Still No Deal For Greece

By Glenn Dyer | More Articles by Glenn Dyer

Greece was put off to the weekend (better that way so as to limit any damage to markets?) – or to put it another way, instead of kicking the Greek can down the road to later this year or in 2016, it had been nudged forward a whole 36 hours or so.

Local investors would be better served keeping an eye on Shanghai where the market lost a surprisingly large 3.5% in value yesterday after being up in early trading.

The deadline for the 1.6 billion euro limp sum payment on Tuesday, June 30, remains on the table and the IMF made it clear it won’t be changing its approach to the repayment – it will have to be made.

The delay has confused markets – they didn’t know whether it was good news or bad – and went with the knee jerk response and put it in the bad news column and marked down shares in Europe (except Germany and Italy which rose).

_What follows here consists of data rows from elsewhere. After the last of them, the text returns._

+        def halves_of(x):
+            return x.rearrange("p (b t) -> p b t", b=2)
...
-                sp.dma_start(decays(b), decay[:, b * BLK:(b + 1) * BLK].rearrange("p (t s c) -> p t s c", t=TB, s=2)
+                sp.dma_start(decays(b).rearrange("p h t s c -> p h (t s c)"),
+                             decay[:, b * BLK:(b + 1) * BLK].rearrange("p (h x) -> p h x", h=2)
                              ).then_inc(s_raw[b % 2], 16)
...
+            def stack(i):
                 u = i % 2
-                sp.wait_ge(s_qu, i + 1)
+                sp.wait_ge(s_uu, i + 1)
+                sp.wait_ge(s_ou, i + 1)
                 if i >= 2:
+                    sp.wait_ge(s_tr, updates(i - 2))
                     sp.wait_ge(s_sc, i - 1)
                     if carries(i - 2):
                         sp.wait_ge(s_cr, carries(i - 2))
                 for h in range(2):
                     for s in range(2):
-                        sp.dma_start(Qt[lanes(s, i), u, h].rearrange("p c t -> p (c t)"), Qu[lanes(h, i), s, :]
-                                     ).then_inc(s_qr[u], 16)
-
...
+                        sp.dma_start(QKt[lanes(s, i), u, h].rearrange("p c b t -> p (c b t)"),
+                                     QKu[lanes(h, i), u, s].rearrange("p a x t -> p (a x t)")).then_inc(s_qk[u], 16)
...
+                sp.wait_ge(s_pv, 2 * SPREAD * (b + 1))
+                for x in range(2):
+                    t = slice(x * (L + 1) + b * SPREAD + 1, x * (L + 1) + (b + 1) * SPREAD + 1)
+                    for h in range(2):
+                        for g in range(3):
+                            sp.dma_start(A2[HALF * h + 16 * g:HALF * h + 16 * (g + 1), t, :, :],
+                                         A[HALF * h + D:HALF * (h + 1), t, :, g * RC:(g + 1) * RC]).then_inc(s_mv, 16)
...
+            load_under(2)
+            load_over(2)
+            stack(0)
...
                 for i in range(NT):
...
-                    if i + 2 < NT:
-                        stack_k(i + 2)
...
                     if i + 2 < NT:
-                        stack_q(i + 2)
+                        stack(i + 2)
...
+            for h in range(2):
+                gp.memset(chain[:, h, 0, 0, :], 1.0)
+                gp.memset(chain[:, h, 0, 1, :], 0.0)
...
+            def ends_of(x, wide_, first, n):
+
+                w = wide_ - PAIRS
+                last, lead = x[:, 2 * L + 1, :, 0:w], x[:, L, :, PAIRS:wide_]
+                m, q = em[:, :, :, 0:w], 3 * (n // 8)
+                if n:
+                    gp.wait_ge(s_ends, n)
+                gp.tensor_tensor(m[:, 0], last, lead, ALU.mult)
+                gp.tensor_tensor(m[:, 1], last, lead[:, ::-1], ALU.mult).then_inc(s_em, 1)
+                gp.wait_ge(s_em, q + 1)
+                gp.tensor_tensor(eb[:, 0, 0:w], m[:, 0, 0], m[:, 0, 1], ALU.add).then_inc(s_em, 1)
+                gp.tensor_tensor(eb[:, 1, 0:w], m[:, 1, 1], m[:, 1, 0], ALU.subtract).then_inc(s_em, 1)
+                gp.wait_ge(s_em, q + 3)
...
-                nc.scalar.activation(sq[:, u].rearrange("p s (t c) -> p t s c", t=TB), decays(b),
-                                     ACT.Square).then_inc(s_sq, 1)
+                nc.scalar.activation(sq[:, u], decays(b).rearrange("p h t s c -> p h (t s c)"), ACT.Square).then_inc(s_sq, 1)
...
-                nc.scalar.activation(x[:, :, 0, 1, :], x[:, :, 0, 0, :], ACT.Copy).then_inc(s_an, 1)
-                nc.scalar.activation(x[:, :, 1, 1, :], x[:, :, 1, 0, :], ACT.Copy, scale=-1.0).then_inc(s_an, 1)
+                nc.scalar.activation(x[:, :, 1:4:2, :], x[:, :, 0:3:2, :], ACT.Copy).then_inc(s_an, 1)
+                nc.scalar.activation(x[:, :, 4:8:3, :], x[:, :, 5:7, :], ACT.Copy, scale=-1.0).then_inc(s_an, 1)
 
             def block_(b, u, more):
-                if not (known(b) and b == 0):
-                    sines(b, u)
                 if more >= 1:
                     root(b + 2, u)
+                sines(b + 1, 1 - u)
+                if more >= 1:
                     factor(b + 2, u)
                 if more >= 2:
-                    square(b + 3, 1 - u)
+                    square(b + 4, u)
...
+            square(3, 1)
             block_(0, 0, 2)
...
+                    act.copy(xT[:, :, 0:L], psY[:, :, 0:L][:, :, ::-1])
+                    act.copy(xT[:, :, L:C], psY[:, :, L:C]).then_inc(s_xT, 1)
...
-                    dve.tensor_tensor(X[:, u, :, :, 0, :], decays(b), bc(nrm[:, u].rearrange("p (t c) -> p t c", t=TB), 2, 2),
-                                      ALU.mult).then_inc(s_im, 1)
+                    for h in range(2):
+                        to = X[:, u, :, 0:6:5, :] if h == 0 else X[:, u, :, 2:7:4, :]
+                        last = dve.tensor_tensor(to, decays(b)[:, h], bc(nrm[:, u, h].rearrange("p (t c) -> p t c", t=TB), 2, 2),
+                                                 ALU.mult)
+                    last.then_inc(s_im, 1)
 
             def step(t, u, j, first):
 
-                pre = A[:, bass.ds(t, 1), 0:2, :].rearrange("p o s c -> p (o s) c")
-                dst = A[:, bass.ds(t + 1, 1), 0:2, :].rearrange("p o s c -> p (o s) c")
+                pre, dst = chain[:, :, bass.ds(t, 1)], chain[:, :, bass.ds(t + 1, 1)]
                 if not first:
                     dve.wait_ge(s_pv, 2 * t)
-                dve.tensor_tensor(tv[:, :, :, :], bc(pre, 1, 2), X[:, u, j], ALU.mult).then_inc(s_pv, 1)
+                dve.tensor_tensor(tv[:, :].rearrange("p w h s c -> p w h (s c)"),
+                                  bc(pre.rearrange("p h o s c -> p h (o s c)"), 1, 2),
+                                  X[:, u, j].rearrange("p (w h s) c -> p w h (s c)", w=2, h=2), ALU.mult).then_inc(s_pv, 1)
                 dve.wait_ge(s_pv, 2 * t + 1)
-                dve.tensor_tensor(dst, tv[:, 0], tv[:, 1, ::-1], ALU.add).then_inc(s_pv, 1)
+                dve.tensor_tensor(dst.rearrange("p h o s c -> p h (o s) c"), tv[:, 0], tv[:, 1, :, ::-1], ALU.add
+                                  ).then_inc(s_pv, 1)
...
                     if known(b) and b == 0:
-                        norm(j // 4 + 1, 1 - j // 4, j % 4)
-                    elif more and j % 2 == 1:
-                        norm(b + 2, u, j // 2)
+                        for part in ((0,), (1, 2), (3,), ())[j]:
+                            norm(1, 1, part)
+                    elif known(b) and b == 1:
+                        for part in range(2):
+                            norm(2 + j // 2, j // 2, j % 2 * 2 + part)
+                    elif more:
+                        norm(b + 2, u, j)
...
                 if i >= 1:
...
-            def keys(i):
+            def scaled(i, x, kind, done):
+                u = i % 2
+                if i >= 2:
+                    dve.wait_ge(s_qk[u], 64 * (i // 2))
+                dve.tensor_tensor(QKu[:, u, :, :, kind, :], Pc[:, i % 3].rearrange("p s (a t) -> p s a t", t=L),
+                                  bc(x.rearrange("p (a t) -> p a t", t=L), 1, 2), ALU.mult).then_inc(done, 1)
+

Wall Street ended up lower, but for mostly domestic factors (the usual short term fears about oil prices, the chances of an interest rate rise and a sharp fall in the value of the Dow Industrials subindex which fell into correction territory overnight (a fall of 10% or more from its most recent peak).

The subindex is the most important in the Dow and investors are wondering if this is sending a message about a big fall for the wider market.

Our market will start with a small loss this morning as a result of the mixed trading in on Wall Street – the share price futures contract is down around 6 points. Not helping will be the half a per cent fall in iron ore prices overnight to $US61.19.

That will go with falls in gold and oil prices as the US dollar edged higher as more investors sought safe havens ahead of the weekend.

The US dollar is likely to strengthen further today and tonight ahead of the weekend – although the Aussie dollar was a third of a cent higher at 77.40 this morning compared to where it was 24 hours ago.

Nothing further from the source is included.